Records provided:
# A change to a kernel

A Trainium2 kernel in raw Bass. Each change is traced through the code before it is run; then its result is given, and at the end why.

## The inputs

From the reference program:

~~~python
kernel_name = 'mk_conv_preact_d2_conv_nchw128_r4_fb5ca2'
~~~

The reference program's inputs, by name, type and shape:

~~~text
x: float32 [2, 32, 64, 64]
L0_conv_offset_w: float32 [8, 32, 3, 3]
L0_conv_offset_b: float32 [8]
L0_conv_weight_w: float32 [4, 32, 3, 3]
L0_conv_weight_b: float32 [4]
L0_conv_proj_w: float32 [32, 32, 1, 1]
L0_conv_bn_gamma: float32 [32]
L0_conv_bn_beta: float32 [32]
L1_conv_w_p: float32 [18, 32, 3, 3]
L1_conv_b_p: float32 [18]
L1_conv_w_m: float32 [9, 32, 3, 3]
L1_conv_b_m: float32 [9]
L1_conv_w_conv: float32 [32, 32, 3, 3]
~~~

...

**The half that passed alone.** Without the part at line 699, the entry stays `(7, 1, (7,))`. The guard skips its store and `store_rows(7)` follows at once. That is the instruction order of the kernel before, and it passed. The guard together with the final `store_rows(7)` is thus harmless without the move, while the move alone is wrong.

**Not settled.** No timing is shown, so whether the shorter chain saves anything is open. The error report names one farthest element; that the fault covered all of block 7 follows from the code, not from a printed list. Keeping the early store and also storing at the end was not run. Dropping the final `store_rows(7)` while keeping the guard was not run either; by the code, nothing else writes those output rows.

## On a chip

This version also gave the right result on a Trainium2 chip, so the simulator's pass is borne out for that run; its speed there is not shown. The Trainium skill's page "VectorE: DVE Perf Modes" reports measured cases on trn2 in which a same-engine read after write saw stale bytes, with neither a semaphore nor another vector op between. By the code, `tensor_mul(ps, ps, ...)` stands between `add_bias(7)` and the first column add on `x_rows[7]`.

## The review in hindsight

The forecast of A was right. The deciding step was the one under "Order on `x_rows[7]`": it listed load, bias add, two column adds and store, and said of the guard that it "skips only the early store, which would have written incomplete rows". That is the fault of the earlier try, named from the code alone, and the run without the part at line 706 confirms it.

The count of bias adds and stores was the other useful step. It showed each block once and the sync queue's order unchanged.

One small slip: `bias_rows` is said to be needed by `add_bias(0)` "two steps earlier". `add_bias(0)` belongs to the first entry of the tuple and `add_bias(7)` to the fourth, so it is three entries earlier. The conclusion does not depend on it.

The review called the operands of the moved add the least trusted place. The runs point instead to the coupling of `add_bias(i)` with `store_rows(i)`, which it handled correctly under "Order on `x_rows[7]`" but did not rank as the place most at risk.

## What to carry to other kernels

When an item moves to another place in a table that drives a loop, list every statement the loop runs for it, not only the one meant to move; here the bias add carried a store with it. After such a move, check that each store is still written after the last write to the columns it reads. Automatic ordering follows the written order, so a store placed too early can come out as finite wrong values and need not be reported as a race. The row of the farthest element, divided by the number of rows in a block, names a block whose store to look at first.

Problem to solve:
Return every line of the material in which the word "review" is found.

Output of the exercise:
## The review in hindsight
The review called the operands of the moved add the least trusted place. The runs point instead to the coupling of `add_bias(i)` with `store_rows(i)`, which it handled correctly under "Order on `x_rows[7]`" but did not rank as the place most at risk.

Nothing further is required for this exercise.